The antibiogram of Staphylococcus spp. isolates revealed that all isolates were sensitive to gentamicin, 80% (n=4) were sensitive to vancomycin and ciprofloxacin. Eighty percent (n=4) of these demonstrated resistance to sulfamethoxazole, and 75% (n=3) to cefazolin, oxacillin and polymyxin B. Eighty percent (n=4) of these revealed resistance to multiple antibiotics.

All Streptococcus spp. isolates were sensitive to ciprofloxacin, cefazolin, ofloxacin and ceftriaxone, while 75% (n=3) were also sensitive to sulfamethoxazole, vancomycin and gentamicin. Seventy five percent (n=3) were resistant to polymyxin B.

Both Pseudomonas aeruginosa isolates were sensitive to gentamicin and resistant to ciprofloxacin and ceftazidime.


Although uncommon, infectious keratitis in children is a condition that leads to an imminent risk of amblyopia and/or permanent visual loss and because of this the cost per case is very high [10].

Children may be poor historians and/or may not complain of ocular pain. Keratitis diagnosis and treatment may be delayed by parents, or by primary care physicians confusing keratitis with the less severe conjunctivitis, especially if the cornea is not severely affected and the infiltrate not macroscopically obvious. This may be reflected in our study where the mean time to diagnosis was almost 2 weeks. This fact may also explain the poor visual outcomes and highlights the importance to educate parents and primary care personnel in the importance of immediate referral whenever the cornea may be involved.

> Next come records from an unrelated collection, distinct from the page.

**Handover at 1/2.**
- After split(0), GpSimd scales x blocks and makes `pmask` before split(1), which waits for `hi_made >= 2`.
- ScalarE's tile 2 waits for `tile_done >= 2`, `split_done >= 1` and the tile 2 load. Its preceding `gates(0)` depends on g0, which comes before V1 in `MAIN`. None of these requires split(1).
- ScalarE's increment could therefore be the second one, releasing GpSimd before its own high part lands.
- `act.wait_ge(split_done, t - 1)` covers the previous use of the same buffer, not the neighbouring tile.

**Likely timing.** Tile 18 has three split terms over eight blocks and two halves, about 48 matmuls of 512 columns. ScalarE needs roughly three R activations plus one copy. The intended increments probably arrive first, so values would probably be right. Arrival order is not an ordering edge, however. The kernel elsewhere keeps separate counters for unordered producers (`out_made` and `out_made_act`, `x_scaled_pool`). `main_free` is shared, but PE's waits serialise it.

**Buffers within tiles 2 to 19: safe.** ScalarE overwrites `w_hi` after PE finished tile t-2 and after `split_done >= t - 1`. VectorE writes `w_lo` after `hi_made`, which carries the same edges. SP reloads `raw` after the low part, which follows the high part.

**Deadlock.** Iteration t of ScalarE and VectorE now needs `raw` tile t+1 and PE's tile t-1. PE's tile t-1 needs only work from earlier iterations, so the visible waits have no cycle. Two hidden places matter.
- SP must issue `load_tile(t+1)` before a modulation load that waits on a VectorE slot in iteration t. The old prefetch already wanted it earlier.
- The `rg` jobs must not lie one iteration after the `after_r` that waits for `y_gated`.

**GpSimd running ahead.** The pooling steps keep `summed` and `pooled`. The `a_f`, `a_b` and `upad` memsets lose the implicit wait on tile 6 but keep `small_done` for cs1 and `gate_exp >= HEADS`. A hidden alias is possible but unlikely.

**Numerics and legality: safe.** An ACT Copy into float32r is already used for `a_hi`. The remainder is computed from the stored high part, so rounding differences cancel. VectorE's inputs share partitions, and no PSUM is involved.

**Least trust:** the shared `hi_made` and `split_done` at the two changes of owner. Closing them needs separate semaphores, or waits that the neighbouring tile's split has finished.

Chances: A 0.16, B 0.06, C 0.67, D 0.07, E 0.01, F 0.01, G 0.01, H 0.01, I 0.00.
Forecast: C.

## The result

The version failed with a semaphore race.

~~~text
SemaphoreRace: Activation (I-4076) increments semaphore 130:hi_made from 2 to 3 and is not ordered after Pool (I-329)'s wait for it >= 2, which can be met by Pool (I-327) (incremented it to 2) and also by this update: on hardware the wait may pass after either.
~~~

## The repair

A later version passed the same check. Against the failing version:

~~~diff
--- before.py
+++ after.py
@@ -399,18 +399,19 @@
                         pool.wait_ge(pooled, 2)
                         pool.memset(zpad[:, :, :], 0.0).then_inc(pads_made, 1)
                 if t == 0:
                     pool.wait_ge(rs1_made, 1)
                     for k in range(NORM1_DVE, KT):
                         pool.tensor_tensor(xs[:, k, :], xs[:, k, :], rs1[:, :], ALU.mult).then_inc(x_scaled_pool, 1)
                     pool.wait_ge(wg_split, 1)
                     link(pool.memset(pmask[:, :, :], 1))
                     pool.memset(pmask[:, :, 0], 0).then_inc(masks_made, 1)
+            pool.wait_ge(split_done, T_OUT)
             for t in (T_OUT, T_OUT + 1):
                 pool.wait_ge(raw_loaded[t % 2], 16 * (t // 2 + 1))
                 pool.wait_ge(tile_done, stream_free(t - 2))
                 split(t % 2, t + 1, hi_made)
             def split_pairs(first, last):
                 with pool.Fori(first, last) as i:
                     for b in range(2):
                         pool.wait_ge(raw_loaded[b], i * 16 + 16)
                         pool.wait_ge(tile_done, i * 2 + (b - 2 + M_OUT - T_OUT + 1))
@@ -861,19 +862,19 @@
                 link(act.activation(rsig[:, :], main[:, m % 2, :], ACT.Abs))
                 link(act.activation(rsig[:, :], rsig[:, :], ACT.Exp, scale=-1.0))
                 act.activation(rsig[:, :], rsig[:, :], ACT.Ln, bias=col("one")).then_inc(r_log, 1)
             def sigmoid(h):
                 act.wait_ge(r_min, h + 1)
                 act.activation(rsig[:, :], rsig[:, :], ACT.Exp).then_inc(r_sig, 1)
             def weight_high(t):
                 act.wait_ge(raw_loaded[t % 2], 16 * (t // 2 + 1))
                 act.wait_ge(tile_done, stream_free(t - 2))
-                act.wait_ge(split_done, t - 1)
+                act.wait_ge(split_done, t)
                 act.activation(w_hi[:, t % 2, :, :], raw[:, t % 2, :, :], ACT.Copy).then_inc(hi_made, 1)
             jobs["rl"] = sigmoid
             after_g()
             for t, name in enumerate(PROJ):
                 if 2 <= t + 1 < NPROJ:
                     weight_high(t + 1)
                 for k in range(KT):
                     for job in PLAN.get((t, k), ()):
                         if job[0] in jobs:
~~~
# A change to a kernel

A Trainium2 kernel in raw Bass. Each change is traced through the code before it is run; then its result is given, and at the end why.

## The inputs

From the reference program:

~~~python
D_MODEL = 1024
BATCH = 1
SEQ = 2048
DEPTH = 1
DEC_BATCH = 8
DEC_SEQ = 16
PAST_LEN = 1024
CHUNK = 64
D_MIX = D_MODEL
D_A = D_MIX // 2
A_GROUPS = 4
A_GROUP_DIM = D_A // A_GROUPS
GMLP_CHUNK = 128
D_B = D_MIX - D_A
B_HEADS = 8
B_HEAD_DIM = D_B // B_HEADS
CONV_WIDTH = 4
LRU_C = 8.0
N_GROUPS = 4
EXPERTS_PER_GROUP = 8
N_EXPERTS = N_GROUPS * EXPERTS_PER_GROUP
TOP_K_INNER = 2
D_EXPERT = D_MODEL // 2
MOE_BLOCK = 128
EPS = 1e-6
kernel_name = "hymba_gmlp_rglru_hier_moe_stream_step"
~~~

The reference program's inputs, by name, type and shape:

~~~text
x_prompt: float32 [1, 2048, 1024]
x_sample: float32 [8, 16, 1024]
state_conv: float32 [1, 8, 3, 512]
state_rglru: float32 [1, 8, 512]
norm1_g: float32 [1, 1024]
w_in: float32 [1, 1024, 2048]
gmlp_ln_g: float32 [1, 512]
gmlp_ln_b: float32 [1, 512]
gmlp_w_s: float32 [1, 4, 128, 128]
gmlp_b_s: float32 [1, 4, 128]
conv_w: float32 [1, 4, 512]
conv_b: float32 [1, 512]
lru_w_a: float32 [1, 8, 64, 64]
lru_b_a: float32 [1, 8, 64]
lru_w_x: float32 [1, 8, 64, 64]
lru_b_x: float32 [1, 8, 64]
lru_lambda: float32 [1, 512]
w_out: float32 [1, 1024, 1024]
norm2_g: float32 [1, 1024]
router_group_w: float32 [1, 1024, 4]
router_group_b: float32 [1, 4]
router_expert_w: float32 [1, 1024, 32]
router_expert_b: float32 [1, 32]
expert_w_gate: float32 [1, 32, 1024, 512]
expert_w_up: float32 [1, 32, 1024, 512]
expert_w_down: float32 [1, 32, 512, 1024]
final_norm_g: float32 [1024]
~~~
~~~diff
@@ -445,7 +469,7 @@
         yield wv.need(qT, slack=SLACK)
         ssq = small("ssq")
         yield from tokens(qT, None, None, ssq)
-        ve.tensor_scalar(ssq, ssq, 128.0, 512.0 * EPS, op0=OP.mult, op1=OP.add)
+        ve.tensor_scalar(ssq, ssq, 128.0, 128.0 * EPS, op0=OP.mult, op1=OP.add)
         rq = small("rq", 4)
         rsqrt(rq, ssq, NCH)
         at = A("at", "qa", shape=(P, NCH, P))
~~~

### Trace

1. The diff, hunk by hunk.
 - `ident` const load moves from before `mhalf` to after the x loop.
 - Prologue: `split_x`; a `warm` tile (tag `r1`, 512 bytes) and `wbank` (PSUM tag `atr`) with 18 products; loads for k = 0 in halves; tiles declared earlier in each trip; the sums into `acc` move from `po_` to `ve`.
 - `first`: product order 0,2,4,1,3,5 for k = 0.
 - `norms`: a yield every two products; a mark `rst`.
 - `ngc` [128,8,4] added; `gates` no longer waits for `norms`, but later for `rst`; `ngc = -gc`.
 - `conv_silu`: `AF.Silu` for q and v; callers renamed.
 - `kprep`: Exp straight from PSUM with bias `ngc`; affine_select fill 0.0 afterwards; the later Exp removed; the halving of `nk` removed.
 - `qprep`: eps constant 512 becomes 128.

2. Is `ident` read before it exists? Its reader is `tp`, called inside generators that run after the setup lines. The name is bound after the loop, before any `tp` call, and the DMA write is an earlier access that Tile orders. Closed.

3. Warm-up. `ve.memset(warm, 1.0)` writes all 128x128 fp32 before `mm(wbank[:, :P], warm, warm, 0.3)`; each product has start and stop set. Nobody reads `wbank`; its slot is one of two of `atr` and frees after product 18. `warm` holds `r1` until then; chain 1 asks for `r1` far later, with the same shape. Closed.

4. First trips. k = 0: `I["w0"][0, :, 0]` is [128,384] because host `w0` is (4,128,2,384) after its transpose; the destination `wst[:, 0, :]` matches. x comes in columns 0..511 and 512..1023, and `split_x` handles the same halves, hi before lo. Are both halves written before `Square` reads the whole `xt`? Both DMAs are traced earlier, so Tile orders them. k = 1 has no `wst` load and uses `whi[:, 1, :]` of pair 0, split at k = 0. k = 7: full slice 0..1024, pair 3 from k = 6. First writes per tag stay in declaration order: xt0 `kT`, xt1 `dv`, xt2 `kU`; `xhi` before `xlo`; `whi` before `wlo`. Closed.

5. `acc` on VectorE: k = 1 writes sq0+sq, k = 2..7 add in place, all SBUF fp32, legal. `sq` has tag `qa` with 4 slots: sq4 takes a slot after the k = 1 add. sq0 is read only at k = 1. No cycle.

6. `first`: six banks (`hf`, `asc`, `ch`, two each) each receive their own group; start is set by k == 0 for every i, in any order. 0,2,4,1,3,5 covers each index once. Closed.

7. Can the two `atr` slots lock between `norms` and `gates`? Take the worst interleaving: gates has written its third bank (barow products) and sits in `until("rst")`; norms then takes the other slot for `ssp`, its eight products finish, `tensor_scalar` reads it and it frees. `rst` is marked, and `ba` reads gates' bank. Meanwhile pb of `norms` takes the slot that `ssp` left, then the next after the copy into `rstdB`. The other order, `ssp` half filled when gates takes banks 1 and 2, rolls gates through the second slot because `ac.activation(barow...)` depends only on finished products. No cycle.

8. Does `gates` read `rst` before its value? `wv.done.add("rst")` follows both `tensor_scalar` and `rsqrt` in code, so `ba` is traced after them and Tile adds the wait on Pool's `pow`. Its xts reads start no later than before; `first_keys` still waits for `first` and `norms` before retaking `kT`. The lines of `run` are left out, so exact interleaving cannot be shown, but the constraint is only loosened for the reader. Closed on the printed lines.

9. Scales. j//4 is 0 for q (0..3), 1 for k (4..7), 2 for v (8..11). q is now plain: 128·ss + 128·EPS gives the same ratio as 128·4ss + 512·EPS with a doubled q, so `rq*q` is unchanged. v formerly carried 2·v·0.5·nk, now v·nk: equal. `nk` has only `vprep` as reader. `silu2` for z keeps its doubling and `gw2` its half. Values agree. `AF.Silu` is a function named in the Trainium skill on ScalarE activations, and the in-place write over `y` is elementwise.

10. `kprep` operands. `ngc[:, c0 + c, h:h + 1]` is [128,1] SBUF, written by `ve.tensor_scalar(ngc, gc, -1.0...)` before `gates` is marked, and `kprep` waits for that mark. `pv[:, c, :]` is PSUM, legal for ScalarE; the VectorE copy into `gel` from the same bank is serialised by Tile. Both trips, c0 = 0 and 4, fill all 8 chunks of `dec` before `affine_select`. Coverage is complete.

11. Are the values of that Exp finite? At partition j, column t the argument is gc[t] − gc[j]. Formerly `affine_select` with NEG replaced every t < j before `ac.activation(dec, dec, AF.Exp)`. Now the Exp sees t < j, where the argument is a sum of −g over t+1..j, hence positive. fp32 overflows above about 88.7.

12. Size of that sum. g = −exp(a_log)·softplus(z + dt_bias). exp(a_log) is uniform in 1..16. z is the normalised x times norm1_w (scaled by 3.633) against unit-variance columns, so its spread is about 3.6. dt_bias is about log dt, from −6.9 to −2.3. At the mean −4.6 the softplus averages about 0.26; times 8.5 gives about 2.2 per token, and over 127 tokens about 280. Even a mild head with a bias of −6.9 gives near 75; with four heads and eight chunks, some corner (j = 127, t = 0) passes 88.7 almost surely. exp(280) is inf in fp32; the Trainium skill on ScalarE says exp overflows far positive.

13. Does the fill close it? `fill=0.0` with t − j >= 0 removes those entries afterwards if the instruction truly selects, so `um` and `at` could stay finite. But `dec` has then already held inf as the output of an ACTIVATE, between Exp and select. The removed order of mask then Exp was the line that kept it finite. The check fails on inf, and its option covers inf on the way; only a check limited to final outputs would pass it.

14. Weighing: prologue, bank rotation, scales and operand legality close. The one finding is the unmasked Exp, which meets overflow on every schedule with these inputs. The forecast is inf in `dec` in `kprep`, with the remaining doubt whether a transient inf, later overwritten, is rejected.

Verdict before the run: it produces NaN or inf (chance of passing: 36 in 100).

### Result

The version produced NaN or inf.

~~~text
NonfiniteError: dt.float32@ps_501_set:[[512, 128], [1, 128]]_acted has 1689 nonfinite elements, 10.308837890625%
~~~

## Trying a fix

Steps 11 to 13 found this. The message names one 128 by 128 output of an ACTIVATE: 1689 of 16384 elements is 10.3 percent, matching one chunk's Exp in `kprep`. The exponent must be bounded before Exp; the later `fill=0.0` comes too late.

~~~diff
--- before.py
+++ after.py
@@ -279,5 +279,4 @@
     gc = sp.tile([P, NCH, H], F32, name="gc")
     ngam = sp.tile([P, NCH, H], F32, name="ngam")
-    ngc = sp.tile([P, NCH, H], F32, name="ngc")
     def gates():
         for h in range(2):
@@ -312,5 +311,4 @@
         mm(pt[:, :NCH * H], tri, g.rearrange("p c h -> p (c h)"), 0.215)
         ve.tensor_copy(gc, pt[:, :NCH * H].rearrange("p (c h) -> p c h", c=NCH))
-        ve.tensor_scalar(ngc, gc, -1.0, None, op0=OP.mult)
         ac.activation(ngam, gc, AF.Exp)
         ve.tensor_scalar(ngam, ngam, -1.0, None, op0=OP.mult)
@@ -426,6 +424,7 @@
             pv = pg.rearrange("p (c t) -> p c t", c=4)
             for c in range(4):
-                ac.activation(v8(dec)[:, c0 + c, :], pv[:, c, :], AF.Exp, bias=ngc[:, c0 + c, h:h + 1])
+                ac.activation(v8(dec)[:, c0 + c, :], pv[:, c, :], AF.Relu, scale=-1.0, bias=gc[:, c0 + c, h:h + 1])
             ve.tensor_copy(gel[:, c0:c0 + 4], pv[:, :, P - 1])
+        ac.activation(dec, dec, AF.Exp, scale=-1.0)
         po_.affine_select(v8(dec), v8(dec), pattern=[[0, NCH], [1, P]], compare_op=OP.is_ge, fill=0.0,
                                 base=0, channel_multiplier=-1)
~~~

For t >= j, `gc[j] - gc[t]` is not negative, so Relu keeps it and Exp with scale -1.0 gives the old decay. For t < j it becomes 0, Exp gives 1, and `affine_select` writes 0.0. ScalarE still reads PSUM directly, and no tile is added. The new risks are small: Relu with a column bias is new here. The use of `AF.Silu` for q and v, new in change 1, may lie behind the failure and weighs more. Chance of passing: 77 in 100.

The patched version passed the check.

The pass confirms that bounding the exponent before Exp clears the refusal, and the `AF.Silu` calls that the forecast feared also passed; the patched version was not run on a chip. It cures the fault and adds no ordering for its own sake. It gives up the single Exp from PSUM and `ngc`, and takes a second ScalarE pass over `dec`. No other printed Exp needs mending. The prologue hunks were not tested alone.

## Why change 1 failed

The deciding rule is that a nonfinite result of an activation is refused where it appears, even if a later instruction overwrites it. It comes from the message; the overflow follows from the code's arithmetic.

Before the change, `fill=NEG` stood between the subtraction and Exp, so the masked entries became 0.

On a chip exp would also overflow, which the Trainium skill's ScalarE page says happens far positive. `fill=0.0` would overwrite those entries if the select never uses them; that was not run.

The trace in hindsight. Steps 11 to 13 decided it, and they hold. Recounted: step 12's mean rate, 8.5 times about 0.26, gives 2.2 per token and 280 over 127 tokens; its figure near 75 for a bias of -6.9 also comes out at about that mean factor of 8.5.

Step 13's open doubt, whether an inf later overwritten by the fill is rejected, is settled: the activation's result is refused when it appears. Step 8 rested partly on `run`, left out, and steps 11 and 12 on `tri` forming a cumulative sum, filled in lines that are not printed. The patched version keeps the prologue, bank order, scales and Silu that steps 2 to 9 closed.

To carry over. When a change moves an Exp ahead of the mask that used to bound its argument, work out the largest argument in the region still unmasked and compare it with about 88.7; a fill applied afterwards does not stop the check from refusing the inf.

In our series, a history of trauma was the major predisposing factor, present in approximately one quarter of the cases (25%). This result is consistent with multiple microbial keratitis studies involving children where ocular trauma has been associated in up to two thirds of the cases. (26–58.8%) [2, 1113]. Corneal trauma disrupts the protective mechanism of the corneal epithelium, facilitating bacterial adhesion and accelerating penetration and replication of microorganisms [12, 13]. Children are less careful than adults and do not understand the harm that is associated with dangerous objects. Plants, metals, plastic parts, fireworks and pencils may cause ocular trauma [2].

In our study, 15.6% of patients had a history of wearing contact lenses. Interactions between contact lens and ocular surface generated by chronic or improper contact lens wear such as overnight wear, may produce epithelial defects that predispose the wearer to bacterial adhesion [14, 15]. Exposure to contaminated disinfectant solutions and biofilm formation are additional mechanisms that can cause corneal infection [16, 17]. Although statistics are lacking, pediatric contact lens wear may be more common in populations where high myopia is prevalent and/or orthokeratology is popular. In our population, orthokeratology is rarely used and but its use should be cautiously advised specially in children with other risk factors for infections (pediatric rosacea, recurrent blepharitis) [6, 18].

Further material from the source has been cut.